Yogyakarta (26/05) – Perkembangan teknologi digital telah membuka ruang baru bagi perempuan untuk menyuarakan opini dan memperjuangkan hak-haknya di ruang publik. Topik inilah yang menjadi sorotan dalam program Obrolan Pagi RBTV Jogja bertema “Evolusi Suara Perempuan di Era Digital” yang tayang pada Senin pagi (26/5). Program ini menghadirkan tiga narasumber: Dr. Dewi Haryani Susilastuti, M.Sc., dosen dan peneliti dari Program Studi Magister dan Doktor Kepemimpinan dan Inovasi Kebijakan (MDKIK) Sekolah Pascasarjana UGM; Noviati Roficoh, mahasiswa MKIK UGM penerima beasiswa KOMDIGI yang saat ini menjabat sebagai Komisioner KPID DIY; dan Ariati Dina Puspitasari, M.Pd., Ketua Umum Pimpinan Pusat Nasyiatul Aisyiyah.
Dalam forum tersebut, Dr. Dewi menyoroti pergeseran paradigma perempuan dalam menggunakan media: dari ranah domestik menuju partisipasi aktif di ruang publik yang lebih demokratis. Ia menyampaikan bahwa media digital membuka ruang agensi yang lebih luas bagi perempuan untuk menyampaikan opini melalui berbagai kanal seperti media sosial dan podcast. Namun, kebebasan ini tetap harus dibarengi dengan tanggung jawab. Ia juga menegaskan pentingnya etika dalam komunikasi digital. Menurutnya, etika yang diabaikan bisa berujung pada dampak psikologis, khususnya bagi perempuan yang rentan terhadap perundungan siber (cyber bullying).
“Netizen memang tidak bisa kita kendalikan sepenuhnya, tapi kita bisa meminimalkan dampak negatifnya. Misalnya, banyak orang yang merekam lalu mengunggah video ke media sosial tanpa persetujuan pihak yang direkam. Tindakan seperti itu sangat tidak etis. Etika dan norma-norma sederhana dalam bermedia masih perlu ditekankan dan diajarkan,” tambahnya.

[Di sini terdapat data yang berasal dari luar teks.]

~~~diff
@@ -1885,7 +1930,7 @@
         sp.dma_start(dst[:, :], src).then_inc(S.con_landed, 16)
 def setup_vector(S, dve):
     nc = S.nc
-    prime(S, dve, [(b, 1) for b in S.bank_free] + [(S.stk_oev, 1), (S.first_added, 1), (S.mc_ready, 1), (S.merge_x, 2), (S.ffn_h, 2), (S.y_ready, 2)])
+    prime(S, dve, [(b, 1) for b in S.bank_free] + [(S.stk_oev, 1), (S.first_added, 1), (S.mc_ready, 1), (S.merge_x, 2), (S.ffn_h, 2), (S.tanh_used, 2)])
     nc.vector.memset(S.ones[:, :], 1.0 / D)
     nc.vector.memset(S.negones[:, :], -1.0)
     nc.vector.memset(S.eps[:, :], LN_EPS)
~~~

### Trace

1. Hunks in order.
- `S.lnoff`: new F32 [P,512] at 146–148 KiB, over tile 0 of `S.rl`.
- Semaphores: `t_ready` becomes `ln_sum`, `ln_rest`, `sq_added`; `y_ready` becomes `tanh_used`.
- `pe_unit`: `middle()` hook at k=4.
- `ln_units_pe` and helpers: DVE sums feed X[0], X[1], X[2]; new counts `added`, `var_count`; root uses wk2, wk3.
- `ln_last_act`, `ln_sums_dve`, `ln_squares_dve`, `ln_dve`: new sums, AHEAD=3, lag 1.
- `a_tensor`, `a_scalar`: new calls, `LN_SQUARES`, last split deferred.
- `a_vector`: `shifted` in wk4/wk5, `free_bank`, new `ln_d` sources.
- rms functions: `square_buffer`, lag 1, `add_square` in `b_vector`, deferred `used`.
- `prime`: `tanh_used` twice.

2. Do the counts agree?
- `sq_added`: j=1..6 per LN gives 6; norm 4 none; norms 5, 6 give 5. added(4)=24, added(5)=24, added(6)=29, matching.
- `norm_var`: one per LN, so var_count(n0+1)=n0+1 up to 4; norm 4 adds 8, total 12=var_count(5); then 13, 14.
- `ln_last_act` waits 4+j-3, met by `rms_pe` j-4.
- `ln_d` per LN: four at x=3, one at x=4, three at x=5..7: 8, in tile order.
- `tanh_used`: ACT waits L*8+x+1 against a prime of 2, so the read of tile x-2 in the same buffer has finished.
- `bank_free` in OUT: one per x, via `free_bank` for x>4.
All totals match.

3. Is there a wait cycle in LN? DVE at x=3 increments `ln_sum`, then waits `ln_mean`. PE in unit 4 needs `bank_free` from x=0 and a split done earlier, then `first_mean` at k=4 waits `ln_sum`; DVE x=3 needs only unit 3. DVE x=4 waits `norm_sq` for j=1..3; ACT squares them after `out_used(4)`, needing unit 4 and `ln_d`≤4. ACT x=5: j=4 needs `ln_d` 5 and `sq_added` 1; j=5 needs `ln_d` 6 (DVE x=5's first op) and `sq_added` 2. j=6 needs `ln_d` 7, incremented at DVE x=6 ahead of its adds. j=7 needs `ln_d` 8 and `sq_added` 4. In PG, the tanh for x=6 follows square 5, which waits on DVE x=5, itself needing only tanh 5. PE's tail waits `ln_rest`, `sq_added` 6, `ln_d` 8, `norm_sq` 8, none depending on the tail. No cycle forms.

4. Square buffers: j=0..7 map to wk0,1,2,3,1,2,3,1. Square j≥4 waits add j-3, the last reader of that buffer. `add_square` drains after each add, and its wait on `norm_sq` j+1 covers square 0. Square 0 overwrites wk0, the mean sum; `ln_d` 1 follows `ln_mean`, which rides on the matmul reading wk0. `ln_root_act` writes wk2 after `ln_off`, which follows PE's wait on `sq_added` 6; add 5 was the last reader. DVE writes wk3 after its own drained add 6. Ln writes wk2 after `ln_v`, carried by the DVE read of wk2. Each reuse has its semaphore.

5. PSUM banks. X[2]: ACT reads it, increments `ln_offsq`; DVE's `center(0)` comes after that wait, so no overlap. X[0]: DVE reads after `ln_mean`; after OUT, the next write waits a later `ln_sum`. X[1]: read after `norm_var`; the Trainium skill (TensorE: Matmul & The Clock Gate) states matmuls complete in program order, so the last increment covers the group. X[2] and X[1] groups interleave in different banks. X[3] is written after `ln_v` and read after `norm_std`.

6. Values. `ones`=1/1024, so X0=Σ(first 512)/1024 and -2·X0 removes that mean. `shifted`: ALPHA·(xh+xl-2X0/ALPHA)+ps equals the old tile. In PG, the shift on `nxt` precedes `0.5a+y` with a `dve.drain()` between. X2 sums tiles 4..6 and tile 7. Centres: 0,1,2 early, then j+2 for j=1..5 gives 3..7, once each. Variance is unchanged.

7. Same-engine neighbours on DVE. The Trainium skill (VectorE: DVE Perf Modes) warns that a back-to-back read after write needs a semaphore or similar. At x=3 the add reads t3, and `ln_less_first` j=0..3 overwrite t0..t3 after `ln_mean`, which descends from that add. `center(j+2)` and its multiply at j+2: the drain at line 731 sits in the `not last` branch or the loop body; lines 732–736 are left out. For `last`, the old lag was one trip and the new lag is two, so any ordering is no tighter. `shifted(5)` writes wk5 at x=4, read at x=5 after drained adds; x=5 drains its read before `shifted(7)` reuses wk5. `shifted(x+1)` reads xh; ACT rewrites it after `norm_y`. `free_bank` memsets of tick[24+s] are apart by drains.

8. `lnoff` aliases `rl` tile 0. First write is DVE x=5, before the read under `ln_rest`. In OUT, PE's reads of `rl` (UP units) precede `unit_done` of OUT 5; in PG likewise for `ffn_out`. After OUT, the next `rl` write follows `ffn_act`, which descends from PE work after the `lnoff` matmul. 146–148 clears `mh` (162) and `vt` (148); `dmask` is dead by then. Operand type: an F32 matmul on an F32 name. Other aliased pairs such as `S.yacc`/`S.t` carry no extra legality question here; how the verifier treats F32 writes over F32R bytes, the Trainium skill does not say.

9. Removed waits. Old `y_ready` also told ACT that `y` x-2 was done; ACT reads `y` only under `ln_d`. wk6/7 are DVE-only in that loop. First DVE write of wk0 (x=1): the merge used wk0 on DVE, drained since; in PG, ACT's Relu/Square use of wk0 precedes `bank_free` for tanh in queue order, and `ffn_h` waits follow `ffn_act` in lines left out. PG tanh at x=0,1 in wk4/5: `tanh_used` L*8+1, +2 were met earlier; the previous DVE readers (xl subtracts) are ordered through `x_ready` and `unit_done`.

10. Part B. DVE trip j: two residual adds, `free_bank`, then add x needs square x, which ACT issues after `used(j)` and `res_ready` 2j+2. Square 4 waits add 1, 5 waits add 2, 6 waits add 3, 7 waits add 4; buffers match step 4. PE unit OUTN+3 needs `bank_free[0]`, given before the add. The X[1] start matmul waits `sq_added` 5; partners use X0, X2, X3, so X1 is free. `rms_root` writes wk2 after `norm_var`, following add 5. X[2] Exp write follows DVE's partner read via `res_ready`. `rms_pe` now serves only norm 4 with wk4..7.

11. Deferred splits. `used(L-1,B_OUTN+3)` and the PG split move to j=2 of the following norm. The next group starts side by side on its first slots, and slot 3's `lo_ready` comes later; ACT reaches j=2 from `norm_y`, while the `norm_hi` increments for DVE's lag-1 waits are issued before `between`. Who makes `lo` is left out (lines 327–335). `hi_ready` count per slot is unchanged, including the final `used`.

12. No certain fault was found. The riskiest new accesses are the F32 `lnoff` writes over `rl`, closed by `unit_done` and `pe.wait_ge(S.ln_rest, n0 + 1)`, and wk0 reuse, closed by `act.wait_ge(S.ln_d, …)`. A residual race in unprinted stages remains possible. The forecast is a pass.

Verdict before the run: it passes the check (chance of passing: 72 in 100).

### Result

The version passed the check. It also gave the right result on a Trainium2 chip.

Senada dengan itu, Noviati Roficoh memaparkan pengalamannya sebagai regulator media penyiaran dimana perempuan kini memiliki akses luas untuk bersuara, namun tetap harus memperhatikan keamanan ruang digital.
“Perempuan sekarang bukan lagi sekadar pendengar, tapi juga penyuara. Dulu, perempuan hanya bersuara di ruang domestik, tapi sekarang bisa berbicara melalui media penyiaran dan media online. Namun, ruang ini juga bisa menjadi dua mata pisau,” ujar Noviati.
Ia menekankan pentingnya peran lembaga seperti KPID dalam membangun media yang lebih aman dan inklusif.
Ketua Umum PP Nasyiatul Aisyiyah, Ariati Dina Puspitasari, turut menambahkan perspektif organisasi perempuan muda. Ia menyoroti tantangan budaya patriarki yang masih memengaruhi persepsi terhadap perempuan yang aktif di media. Menurutnya, organisasi perempuan perlu terlibat aktif dalam menciptakan ekosistem digital yang adil dan mendukung pemberdayaan perempuan.
Diskusi yang dipandu oleh host Iwan Agastia ini menjadi ruang yang mempertemukan pendekatan akademik dan praktik profesional. Keterlibatan aktif dosen dan mahasiswa MDKIK UGM dalam forum-forum publik semacam ini merupakan wujud nyata dari komitmen program studi dalam menjembatani teori kepemimpinan dan inovasi kebijakan dengan dinamika sosial masyarakat. MDKIK UGM terus mendorong literasi media yang etis dan kepemimpinan perempuan berbasis refleksi kritis sebagai bagian dari transformasi sosial menuju masyarakat digital yang inklusif, adil, dan berkeadaban.